Exercise goal ::
Beneath this line is the data. Output exactly the lines from the line with "reduced = reduce(u)" to the line with "a.wait_ge(s_ln2, j + 1)", both ends included, and nothing more.

Data in this exercise ::
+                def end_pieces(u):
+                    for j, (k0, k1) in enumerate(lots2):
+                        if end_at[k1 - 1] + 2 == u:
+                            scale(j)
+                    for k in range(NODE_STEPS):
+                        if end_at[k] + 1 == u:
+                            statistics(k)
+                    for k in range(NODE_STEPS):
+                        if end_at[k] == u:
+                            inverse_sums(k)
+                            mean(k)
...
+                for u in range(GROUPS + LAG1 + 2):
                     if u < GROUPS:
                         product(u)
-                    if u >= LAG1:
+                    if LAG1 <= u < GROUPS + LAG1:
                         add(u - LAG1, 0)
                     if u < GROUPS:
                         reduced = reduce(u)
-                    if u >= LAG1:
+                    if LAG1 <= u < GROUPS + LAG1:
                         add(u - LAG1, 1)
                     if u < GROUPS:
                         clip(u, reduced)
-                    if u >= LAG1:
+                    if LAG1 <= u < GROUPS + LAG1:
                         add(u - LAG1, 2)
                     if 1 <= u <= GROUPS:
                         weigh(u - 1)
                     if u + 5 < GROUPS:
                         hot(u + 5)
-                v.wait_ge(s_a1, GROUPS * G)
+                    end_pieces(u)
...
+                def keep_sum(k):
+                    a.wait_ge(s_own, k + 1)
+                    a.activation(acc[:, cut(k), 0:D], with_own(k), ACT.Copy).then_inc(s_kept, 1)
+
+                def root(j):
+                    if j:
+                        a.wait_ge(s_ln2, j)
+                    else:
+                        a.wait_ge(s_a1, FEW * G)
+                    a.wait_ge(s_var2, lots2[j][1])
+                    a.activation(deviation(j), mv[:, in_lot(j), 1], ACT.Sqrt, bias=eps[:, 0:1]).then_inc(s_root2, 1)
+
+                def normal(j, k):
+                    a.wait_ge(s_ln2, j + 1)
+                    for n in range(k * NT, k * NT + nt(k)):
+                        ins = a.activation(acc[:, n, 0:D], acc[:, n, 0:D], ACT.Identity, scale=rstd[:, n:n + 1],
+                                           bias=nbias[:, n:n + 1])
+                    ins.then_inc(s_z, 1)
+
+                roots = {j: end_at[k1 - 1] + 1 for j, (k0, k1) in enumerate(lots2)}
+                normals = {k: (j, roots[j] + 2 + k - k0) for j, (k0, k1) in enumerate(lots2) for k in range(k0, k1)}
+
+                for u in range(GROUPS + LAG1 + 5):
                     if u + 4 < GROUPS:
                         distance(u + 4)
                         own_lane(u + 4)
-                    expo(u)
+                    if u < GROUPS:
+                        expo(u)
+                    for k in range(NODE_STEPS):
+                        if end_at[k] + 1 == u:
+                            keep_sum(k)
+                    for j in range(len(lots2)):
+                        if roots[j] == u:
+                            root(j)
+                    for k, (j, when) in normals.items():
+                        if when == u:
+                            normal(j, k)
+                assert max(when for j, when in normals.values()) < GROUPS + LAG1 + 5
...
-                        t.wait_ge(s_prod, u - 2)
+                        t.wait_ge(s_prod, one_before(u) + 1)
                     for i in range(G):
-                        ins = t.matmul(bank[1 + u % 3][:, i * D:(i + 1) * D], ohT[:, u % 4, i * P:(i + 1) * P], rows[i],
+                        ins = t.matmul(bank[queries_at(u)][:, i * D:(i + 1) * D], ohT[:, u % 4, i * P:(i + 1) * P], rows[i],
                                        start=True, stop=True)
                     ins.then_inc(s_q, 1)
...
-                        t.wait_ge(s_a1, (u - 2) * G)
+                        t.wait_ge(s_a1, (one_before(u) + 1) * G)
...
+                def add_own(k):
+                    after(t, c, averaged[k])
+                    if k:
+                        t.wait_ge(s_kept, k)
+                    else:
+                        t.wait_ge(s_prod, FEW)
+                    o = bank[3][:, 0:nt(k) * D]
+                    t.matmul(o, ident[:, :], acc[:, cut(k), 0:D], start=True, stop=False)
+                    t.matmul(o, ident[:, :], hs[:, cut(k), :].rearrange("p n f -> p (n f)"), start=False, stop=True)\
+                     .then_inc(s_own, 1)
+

==

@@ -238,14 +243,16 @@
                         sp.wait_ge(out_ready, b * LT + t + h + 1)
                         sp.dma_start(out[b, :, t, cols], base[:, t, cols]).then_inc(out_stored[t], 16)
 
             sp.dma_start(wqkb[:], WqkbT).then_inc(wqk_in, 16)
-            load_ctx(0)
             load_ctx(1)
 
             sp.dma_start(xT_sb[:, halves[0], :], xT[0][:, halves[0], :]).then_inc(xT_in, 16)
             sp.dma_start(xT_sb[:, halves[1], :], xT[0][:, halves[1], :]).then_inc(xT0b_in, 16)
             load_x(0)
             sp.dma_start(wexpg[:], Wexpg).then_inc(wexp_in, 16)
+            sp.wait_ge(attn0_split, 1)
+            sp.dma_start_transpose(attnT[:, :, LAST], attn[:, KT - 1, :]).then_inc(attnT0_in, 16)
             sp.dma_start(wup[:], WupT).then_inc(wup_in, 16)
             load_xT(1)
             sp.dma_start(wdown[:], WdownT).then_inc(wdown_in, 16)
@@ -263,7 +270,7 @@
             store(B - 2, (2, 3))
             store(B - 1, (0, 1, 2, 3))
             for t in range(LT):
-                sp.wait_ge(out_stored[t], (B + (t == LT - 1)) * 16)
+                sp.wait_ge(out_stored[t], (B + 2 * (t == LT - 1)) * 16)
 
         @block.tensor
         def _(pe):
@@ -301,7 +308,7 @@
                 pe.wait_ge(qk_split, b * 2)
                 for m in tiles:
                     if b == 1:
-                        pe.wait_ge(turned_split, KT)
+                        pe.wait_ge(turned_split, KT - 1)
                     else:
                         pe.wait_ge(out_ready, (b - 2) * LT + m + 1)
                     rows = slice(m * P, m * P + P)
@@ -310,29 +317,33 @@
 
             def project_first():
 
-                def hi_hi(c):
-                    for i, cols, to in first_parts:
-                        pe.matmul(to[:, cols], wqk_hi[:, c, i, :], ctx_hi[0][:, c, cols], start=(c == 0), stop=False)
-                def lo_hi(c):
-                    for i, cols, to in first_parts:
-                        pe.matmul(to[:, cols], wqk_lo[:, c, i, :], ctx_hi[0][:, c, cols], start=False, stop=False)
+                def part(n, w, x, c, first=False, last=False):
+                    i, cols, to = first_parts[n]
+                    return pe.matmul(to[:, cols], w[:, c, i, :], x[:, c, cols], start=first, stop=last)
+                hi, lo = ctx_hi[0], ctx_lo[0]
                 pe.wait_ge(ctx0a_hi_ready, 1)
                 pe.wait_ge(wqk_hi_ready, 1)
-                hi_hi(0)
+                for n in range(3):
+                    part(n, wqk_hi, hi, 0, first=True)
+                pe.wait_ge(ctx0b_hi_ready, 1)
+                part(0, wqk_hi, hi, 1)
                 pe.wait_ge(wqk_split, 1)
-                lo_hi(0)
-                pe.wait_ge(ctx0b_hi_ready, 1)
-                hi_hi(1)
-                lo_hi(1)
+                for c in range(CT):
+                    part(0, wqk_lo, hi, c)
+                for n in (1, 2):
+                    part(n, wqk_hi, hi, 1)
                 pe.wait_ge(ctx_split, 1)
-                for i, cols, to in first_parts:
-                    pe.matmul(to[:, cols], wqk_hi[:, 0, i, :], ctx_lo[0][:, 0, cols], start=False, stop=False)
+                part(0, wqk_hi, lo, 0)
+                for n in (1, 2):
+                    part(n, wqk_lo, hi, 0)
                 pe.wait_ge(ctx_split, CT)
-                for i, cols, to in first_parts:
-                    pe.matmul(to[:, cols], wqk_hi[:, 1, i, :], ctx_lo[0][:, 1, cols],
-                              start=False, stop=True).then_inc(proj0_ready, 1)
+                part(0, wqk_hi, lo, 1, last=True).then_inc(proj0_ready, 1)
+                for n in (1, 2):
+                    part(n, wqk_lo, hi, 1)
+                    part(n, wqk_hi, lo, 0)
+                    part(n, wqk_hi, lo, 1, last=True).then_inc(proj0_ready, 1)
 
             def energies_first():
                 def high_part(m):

---

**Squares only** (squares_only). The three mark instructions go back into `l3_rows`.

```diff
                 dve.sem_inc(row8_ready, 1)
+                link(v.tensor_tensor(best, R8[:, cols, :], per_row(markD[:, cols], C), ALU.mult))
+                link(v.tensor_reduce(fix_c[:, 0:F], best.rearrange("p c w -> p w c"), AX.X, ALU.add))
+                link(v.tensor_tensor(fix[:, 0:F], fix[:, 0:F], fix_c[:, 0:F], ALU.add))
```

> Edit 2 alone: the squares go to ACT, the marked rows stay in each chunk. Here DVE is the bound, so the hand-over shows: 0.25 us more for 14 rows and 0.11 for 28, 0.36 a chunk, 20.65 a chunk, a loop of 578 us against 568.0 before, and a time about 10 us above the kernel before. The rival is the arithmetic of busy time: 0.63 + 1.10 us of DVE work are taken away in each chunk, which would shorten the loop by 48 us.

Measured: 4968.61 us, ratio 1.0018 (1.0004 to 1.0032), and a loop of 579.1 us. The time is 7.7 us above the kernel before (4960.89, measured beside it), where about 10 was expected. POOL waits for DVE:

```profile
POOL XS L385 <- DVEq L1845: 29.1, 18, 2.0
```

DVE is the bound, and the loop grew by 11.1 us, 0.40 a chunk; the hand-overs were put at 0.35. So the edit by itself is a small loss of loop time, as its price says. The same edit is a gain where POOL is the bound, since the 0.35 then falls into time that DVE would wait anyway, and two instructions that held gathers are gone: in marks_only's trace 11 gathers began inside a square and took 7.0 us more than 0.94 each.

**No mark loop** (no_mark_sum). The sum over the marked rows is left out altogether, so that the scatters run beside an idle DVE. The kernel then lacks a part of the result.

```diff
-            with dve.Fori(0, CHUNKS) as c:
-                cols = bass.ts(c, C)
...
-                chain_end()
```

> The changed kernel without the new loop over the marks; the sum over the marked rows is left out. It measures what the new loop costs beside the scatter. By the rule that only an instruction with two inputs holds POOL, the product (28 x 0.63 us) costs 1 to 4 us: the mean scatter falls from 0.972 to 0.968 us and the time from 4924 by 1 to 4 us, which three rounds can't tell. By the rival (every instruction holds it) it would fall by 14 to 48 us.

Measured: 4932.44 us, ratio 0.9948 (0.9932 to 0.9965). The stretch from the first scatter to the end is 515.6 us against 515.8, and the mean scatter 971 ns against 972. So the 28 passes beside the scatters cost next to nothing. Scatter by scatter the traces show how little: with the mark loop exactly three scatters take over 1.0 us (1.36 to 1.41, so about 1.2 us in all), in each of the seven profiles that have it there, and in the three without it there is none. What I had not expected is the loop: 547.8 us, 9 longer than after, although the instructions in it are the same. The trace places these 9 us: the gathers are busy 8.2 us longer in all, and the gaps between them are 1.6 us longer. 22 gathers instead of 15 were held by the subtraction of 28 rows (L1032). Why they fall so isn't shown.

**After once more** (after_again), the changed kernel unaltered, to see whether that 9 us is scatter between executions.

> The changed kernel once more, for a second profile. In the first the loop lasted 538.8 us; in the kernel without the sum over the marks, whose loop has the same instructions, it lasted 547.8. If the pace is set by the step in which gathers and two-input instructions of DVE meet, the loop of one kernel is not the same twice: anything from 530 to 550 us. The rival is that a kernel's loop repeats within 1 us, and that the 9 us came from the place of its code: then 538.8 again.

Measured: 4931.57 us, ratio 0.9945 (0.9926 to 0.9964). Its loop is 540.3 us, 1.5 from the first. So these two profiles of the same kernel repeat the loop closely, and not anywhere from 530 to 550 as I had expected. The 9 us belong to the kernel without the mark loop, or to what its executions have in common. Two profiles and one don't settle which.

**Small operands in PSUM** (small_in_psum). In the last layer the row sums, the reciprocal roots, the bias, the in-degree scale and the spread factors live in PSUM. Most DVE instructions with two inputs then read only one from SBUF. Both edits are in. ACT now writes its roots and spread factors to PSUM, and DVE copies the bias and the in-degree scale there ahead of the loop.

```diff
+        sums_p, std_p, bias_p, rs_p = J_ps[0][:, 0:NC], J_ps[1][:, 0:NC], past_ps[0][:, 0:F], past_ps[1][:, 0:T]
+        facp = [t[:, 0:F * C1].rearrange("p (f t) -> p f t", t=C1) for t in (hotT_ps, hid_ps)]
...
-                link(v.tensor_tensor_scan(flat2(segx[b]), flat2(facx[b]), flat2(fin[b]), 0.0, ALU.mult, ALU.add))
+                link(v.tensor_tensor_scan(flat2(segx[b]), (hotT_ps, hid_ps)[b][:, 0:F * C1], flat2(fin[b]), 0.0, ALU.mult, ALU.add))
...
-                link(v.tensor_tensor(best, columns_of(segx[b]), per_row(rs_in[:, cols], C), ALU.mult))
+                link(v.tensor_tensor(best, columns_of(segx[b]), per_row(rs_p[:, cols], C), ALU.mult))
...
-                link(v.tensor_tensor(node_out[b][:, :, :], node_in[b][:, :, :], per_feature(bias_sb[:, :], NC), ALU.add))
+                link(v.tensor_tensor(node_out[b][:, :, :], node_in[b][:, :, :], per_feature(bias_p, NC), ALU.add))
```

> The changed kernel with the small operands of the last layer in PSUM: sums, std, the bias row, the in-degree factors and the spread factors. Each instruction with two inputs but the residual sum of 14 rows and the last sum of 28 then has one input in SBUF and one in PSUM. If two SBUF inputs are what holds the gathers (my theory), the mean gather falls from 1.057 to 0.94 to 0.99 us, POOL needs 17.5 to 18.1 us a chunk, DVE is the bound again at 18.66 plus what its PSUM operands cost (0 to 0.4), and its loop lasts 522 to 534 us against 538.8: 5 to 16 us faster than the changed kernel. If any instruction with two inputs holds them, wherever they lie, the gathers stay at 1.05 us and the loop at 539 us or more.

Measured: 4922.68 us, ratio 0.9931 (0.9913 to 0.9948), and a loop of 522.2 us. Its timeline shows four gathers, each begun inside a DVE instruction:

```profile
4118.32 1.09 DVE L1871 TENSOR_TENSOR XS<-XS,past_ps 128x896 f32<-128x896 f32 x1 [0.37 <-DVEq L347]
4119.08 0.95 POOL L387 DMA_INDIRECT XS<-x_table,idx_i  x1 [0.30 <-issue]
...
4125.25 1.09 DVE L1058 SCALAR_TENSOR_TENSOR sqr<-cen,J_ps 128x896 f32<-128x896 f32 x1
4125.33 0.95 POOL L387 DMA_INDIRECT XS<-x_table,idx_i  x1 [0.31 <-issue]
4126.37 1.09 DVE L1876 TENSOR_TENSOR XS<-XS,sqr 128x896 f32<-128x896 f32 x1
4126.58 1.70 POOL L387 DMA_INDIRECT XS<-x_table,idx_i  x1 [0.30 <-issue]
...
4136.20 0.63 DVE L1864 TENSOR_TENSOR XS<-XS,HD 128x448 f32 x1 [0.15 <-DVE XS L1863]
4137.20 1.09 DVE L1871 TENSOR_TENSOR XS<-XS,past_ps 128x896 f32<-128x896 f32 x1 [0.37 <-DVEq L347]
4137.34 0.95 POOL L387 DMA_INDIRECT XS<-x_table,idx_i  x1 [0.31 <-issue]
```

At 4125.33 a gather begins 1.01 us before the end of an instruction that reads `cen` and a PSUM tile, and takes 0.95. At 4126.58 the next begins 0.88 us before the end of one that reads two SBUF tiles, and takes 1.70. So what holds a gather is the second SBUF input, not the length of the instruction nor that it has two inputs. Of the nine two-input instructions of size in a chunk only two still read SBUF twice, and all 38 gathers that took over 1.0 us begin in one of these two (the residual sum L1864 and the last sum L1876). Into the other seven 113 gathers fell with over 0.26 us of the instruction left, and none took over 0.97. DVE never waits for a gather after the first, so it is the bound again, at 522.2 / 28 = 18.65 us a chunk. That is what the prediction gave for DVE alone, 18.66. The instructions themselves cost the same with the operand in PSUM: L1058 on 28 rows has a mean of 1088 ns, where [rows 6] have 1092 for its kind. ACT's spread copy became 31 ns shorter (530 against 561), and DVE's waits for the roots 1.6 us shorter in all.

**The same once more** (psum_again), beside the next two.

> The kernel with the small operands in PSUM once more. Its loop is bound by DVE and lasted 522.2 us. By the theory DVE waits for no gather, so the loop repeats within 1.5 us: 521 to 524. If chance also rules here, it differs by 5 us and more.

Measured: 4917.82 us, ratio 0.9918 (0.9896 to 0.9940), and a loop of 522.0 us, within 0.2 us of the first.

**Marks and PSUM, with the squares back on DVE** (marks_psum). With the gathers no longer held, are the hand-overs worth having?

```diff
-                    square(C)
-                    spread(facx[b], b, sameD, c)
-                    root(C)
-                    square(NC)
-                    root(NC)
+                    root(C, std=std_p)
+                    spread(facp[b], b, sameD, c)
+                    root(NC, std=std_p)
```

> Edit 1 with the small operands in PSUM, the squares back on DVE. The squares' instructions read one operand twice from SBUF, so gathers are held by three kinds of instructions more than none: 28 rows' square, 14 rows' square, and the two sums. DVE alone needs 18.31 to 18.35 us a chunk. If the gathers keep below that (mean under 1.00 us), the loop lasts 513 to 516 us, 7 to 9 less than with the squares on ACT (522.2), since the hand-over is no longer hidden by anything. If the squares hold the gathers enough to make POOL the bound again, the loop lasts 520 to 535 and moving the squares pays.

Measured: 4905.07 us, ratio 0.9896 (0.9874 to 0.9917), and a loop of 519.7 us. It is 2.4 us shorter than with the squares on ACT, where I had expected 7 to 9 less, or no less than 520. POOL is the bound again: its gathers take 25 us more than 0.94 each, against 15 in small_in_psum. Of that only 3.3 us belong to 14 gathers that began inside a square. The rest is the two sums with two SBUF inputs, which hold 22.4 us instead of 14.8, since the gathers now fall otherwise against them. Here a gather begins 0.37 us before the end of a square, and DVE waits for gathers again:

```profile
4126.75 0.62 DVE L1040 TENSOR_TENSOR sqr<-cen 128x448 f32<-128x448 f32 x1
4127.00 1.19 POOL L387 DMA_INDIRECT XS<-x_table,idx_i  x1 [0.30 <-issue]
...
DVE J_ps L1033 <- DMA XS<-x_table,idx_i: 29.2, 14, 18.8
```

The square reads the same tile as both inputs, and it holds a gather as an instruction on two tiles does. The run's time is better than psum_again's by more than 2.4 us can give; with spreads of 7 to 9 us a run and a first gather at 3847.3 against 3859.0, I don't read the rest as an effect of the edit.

Answer section ::
                         reduced = reduce(u)
-                    if u >= LAG1:
+                    if LAG1 <= u < GROUPS + LAG1:
                         add(u - LAG1, 1)
                     if u < GROUPS:
                         clip(u, reduced)
-                    if u >= LAG1:
+                    if LAG1 <= u < GROUPS + LAG1:
                         add(u - LAG1, 2)
                     if 1 <= u <= GROUPS:
                         weigh(u - 1)
                     if u + 5 < GROUPS:
                         hot(u + 5)
-                v.wait_ge(s_a1, GROUPS * G)
+                    end_pieces(u)
...
+                def keep_sum(k):
+                    a.wait_ge(s_own, k + 1)
+                    a.activation(acc[:, cut(k), 0:D], with_own(k), ACT.Copy).then_inc(s_kept, 1)
+
+                def root(j):
+                    if j:
+                        a.wait_ge(s_ln2, j)
+                    else:
+                        a.wait_ge(s_a1, FEW * G)
+                    a.wait_ge(s_var2, lots2[j][1])
+                    a.activation(deviation(j), mv[:, in_lot(j), 1], ACT.Sqrt, bias=eps[:, 0:1]).then_inc(s_root2, 1)
+
+                def normal(j, k):
+                    a.wait_ge(s_ln2, j + 1)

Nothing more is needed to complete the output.